NHF’S First SOS Summit
NHF’s inaugural State of the Science Research Summit in September 2021 was organized by Donna M. DiMichele, MD, the former deputy director of the Division of Blood Diseases and Resources at NHLBI, who also spearheaded the 2018 meeting.
DiMichele used the same blueprint for the 2021 meeting, says NHF President and CEO Leonard A. Valentino, MD, which included working groups meeting for months prior to the summit to develop recommendations.

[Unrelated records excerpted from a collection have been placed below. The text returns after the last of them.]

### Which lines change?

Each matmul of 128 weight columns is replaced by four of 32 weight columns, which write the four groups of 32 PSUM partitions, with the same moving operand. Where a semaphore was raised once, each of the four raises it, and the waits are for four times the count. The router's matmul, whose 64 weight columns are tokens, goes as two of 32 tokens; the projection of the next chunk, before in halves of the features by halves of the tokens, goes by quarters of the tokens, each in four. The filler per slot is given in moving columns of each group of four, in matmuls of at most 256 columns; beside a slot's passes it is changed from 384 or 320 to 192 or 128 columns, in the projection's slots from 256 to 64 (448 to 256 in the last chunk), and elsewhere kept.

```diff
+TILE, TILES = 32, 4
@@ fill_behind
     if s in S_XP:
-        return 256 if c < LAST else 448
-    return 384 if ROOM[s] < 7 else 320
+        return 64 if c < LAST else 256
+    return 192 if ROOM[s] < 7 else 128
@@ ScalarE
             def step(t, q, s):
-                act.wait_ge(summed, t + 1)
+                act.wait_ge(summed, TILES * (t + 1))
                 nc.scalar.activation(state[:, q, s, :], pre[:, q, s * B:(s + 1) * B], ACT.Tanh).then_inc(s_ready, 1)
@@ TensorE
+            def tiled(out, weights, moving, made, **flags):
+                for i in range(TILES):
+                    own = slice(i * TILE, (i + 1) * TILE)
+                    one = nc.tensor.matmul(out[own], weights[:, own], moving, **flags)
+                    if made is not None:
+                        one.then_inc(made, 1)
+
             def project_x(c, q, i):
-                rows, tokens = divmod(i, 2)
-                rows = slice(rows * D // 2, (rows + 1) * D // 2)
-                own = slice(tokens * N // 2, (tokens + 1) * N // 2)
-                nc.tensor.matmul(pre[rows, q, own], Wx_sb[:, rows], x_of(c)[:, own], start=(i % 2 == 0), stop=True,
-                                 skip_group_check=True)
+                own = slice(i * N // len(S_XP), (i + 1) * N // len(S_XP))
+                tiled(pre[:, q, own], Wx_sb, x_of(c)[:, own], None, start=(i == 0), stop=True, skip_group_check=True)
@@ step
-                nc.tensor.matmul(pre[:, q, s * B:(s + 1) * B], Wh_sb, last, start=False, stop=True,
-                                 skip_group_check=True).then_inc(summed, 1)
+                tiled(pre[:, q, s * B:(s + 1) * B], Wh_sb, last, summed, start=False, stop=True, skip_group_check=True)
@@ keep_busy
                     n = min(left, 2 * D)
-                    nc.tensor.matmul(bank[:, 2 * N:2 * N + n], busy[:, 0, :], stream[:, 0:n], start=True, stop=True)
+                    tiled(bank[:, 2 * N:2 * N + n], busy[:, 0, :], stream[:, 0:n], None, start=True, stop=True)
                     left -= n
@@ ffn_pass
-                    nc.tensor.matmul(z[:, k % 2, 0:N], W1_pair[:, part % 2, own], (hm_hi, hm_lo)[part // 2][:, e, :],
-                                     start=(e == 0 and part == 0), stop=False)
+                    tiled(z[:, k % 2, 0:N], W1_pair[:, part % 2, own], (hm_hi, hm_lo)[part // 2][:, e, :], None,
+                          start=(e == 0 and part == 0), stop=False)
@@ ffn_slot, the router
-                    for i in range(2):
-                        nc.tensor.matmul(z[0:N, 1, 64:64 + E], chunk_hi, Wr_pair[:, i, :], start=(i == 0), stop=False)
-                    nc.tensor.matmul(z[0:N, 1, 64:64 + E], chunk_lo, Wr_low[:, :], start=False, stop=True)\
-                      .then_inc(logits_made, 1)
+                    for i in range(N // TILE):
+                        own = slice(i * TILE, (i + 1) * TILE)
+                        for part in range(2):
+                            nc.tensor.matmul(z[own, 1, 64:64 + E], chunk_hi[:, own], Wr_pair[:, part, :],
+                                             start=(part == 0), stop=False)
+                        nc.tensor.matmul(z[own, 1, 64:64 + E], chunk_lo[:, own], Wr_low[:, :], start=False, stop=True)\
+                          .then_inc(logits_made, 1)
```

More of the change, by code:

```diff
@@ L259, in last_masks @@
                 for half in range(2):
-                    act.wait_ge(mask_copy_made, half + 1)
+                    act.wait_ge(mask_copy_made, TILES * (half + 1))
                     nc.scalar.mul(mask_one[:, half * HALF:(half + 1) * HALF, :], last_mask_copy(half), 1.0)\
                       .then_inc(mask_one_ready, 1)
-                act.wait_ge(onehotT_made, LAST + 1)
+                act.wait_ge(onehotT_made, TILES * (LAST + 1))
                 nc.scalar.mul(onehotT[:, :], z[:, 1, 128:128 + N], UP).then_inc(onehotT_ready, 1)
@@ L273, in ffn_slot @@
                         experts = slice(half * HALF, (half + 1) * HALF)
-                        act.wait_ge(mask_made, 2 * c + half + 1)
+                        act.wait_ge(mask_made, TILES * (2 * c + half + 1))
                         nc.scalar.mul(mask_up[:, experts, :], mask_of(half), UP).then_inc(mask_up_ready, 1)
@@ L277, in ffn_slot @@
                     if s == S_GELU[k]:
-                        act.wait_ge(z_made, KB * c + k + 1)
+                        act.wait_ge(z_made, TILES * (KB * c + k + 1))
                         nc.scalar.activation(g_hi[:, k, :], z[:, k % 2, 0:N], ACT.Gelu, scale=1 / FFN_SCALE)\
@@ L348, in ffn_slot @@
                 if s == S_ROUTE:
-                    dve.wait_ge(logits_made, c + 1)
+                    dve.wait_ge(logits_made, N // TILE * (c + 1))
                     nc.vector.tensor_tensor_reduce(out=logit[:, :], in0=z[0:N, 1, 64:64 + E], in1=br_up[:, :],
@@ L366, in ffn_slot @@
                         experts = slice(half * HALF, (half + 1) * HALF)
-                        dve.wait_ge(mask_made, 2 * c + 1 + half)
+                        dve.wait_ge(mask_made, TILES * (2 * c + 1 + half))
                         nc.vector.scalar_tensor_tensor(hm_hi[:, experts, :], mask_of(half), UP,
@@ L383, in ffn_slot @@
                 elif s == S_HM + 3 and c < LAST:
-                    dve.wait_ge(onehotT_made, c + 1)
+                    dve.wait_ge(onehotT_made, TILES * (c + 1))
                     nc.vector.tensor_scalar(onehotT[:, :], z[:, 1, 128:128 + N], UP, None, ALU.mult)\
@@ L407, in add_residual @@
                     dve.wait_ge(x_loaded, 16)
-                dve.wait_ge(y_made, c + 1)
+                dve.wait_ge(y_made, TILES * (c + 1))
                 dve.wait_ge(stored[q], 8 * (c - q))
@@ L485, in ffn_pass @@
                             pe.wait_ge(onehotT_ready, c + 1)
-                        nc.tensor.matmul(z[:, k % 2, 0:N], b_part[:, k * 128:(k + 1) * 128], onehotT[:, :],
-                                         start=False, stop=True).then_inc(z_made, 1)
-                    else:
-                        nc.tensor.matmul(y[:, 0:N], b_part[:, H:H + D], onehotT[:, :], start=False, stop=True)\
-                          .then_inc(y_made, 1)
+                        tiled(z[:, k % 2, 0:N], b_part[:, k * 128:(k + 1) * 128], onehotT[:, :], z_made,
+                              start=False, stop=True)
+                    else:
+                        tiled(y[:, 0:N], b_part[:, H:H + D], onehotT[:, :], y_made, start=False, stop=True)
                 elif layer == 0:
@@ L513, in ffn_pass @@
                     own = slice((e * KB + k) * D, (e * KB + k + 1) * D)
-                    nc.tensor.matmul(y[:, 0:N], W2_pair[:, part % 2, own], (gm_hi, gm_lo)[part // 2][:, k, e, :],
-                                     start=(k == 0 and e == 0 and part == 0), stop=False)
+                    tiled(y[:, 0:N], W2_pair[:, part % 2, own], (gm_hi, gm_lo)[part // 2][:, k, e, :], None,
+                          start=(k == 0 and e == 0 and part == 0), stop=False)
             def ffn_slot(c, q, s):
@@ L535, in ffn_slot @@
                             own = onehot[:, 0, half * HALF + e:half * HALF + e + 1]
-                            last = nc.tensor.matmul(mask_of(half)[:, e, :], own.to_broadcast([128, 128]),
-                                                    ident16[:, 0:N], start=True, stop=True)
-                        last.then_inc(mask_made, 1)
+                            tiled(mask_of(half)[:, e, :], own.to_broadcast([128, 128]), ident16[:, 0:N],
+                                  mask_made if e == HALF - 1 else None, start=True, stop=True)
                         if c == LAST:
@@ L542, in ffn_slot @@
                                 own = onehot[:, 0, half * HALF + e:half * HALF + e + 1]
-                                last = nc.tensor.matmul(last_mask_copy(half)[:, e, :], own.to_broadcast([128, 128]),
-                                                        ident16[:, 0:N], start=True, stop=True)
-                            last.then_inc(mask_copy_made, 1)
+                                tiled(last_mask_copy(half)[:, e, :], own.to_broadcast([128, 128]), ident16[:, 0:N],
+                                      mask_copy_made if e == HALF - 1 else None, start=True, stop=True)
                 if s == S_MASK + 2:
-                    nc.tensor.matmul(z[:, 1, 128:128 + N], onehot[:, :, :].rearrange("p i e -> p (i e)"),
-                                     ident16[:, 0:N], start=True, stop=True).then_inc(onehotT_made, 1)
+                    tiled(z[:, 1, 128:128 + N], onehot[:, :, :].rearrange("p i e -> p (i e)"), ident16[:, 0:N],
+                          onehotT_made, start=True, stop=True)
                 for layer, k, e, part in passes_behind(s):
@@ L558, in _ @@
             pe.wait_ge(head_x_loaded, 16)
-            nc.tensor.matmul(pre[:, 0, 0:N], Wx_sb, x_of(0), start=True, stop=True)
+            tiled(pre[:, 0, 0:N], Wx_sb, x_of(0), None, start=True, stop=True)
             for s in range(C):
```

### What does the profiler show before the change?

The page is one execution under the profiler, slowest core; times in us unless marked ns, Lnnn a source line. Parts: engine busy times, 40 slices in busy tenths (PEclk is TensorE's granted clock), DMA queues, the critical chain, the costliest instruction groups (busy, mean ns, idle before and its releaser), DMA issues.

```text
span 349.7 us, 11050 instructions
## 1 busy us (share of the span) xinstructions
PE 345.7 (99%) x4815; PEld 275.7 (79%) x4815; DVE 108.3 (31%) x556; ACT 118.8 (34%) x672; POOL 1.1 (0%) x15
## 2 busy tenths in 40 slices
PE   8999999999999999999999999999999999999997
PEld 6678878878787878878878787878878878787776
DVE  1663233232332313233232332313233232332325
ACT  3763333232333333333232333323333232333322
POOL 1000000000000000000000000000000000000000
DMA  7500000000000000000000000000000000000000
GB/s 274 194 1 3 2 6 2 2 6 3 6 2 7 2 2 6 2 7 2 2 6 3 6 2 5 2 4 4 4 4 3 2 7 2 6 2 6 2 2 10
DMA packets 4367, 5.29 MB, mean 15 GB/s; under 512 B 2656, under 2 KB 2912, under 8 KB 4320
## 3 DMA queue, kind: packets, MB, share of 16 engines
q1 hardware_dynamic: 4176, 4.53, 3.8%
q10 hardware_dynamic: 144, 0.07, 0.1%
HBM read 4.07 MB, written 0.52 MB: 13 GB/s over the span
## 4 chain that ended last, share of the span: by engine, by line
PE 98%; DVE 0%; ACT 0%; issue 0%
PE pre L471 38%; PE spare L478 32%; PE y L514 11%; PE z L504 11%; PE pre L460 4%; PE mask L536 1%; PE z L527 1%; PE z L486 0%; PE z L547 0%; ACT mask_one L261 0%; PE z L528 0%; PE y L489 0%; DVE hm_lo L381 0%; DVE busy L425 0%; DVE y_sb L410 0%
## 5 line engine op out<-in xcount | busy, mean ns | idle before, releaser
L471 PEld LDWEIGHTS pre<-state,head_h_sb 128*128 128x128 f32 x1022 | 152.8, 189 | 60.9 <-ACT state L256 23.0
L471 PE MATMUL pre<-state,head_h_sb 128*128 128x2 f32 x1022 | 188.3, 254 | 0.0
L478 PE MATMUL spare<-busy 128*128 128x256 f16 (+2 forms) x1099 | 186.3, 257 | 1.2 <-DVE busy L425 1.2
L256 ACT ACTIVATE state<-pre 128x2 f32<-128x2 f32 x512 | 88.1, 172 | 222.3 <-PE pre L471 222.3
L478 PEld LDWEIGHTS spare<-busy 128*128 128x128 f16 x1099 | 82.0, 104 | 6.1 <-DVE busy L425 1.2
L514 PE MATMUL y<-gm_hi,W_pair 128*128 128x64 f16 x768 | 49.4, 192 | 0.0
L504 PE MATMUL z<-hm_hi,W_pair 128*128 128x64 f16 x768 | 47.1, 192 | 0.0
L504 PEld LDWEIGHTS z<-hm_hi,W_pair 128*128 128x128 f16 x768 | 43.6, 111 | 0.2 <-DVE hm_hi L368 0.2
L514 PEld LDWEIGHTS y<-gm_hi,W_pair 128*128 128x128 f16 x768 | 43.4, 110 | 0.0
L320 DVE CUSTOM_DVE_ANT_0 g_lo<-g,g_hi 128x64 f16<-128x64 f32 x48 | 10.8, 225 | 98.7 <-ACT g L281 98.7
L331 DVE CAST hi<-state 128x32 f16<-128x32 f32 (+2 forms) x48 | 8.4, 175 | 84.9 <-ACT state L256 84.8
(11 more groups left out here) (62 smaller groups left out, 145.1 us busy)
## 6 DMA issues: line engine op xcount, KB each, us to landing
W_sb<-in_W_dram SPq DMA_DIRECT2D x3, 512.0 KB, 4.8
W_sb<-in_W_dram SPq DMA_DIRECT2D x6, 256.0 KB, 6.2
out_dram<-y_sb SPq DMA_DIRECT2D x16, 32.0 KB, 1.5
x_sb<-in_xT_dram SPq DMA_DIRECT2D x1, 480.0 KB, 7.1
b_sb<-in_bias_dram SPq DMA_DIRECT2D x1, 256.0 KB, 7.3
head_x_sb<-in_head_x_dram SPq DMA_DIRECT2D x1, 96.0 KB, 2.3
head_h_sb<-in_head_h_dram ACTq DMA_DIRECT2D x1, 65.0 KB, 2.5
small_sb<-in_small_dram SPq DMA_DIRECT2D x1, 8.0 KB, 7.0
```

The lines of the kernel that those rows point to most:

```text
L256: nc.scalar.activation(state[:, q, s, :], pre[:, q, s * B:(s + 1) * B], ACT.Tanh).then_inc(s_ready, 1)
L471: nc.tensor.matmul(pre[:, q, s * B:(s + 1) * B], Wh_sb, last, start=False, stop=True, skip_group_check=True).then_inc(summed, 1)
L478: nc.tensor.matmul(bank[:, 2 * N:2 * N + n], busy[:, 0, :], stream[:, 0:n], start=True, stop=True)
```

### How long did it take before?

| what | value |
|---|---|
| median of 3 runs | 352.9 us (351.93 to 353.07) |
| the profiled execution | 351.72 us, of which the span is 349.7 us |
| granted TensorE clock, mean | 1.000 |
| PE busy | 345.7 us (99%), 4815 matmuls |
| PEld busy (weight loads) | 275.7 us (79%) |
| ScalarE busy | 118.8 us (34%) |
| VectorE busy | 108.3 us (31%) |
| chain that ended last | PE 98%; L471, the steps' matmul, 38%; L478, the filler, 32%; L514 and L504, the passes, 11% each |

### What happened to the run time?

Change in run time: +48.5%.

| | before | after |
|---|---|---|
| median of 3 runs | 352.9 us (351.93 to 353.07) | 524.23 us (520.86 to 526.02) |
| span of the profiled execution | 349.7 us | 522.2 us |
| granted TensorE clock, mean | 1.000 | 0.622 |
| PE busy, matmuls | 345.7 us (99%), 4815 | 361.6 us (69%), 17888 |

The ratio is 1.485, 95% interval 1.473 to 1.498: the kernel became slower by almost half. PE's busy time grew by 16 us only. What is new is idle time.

Topics included research priorities for hemophilia A and B and other ultra-rare inherited bleeding disorders, which group leaders highlighted during the meeting. The participants also presented recommendations for research priorities for diversity, equity and inclusion in health services research, and implementation science around the health of women, girls and those with the potential to menstruate. For more information, visit hemophilia.org/summit.
Key Recommendations From the NIH Summit
The NIH’S State of the Science meeting on inhibitors yielded a rich array of recommendations in four areas:
- Develop scientific priorities for clinical trials on integrating nonintravenous, nonfactor therapeutics, including gene therapy, into the standard of care for people with hemophilia A and inhibitors.
- Identify scientific priorities for 21st‐century data science and biospecimen collection that could be used for observational studies.
- Determine the scientific priorities for understanding FVIII immunogenicity and the immunology of the person’s response and FVIII tolerance.
- Create prospective pregnancy/birth cohorts to study FVIII immunogenicity, inhibitor development, and eradication.